Robots To Control Oil Drilling Platforms
Roland Piquepaille writes "In 2015, and if everything goes well, oil drilling platforms located offshore Norway will be controlled by robots. Even today, these platforms don't use many people. But the idea behind the new platform concept is to install large modular process sections in unmanned areas to allow access by one or more robotic manipulators. In a few years, operators should be able to remain on land and to remotely control the oil drilling platforms. Obviously, this should reduce risks and costs. Tests have already started in a new laboratory in Trondheim. According to the plans, the researchers have 8 years in front of them to deliver the robotic tools able to control these very expensive platforms. But read more for additional references and pictures."
Makes you wonder why freighters aren't robotic. You'd have to load human pilots for the relatively short hop from international waters into port but there wouldn't seem to be any reason to have a full time crew. GPS, satellite communications, video cameras, radar, infrared...it would be near real time, at least at the speeds a freighter moves. If something goes wrong helo a repair crew out and fix it.
Without the need to accommodate a full time human crew you could weld a cover over the top and seal it. Modern freighters are pretty automated these days, just take the next step. If they can automate a frickin oil rig, they should be able to automate a freight container.

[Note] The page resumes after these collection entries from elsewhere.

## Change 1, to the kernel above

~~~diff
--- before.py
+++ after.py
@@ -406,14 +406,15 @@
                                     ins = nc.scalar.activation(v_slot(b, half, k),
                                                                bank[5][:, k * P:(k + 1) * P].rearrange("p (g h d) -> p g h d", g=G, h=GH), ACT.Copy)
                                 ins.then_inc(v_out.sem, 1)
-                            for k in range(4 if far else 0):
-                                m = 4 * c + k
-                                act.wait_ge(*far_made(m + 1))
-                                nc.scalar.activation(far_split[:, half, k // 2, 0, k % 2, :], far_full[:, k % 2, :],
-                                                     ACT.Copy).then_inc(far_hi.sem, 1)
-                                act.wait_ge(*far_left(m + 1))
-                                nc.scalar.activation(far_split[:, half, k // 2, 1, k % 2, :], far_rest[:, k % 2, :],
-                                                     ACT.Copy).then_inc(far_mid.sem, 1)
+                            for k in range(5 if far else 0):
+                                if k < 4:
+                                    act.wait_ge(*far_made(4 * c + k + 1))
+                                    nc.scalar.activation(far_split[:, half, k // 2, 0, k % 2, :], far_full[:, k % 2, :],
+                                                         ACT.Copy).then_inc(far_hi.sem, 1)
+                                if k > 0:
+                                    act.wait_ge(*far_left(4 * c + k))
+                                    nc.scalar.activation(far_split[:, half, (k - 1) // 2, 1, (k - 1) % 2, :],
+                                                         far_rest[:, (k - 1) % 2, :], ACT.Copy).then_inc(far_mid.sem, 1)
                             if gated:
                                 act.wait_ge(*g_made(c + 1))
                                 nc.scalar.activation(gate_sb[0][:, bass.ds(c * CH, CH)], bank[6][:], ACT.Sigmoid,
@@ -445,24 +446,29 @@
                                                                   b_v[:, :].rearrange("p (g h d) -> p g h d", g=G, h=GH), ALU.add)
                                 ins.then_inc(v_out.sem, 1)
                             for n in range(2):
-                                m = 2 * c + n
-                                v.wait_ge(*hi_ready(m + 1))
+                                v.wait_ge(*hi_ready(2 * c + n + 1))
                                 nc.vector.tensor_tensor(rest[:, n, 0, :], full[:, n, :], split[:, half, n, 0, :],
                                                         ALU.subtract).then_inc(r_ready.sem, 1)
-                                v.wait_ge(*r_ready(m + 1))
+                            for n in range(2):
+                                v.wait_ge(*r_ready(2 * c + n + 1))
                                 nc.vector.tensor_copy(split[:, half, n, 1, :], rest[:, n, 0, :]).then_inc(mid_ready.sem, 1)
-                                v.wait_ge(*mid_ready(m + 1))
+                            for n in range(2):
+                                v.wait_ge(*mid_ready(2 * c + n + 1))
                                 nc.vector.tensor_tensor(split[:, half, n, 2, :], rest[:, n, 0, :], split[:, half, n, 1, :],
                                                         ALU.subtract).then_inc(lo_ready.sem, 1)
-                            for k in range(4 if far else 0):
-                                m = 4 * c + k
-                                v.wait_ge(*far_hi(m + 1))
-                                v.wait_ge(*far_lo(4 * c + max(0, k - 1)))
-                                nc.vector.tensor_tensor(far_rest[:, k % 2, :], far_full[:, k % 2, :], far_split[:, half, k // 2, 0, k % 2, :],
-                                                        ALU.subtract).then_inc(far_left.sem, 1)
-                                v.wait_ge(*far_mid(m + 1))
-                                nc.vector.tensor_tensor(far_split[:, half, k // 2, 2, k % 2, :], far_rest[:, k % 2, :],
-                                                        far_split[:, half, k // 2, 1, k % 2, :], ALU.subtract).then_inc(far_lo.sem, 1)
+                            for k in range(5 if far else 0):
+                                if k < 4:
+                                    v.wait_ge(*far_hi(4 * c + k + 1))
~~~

That's our life, the big wheel of shit. - The Fat Man, Blue Tango Salvage
There are various stories of North Sea Oil platforms which were designed to be "remote controlled" but ended up being manned. Its pretty hard when you have a some conflicting gauge readings and you want someone go check. Eventually it is cheaper to man the platform rather than try to find someone to go out, learn the plant, and check those conflicting readings. Humans are very flexible and good at adjusting to a system that does not operate exactly as planned.
I am reminded of a story my Dad told me from when he used to maintain radio equipment for drillers operating in the desert in the Middle East. He used find that the power supplies for the Radios were burnt out, and usually the output power valves were blown.

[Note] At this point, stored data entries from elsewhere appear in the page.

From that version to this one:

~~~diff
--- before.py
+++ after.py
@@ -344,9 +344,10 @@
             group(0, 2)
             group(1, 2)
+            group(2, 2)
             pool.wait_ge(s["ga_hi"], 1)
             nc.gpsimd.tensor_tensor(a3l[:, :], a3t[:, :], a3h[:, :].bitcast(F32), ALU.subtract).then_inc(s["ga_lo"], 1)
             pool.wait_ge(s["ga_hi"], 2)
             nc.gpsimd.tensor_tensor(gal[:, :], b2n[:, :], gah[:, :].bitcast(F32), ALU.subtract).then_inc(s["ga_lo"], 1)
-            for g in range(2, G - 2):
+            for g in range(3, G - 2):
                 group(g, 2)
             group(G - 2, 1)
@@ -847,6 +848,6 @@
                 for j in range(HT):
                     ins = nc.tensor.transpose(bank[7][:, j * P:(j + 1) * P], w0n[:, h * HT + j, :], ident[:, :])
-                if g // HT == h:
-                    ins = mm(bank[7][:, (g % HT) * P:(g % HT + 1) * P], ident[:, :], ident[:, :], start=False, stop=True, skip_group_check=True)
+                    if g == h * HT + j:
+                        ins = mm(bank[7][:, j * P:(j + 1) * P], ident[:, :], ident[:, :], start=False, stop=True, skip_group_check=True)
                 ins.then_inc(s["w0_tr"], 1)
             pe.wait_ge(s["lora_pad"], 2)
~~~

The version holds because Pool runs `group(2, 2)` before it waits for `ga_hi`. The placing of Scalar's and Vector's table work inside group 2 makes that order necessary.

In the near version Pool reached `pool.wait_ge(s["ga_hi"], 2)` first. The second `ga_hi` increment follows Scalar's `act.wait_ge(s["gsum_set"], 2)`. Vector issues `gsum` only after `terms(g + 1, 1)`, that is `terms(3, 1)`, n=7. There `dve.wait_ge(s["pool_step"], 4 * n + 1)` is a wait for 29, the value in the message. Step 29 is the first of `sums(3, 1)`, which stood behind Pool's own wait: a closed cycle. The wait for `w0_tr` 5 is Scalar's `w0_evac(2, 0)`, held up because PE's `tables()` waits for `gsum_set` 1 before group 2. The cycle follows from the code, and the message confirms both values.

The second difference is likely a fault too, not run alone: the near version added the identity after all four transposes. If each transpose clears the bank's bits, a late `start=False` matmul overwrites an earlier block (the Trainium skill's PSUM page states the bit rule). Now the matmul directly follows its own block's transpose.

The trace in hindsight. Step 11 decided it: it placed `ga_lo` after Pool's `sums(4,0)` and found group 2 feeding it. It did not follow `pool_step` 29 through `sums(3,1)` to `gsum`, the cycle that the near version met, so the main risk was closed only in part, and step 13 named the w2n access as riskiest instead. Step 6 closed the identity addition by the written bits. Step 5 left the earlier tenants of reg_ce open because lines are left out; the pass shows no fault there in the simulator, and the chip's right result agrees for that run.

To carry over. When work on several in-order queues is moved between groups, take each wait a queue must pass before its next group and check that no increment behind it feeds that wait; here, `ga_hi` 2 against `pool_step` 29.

Eventually he found out that when the drilling rig was sticking, ie the bit had hit something hard and couldn't turn, the Toolpusher would go and increase the voltage on the camps inverter, so that instead of 240Vac, you would have around 300Vac. This would give the drill motor enough power to get the bit turning again, but of course blow all the comms equipment.
The driller is a different type of animal to the computer geek in my experience, and he speaks a totally different language, so it will be interesting to see how the computer controlled drilling system copes with , for example, when "greedy drillers create wooly sheep which block the shark hoses", as I read in our toolpushers report while I was fixing his PC yesterday (yes worked through Christmas Day).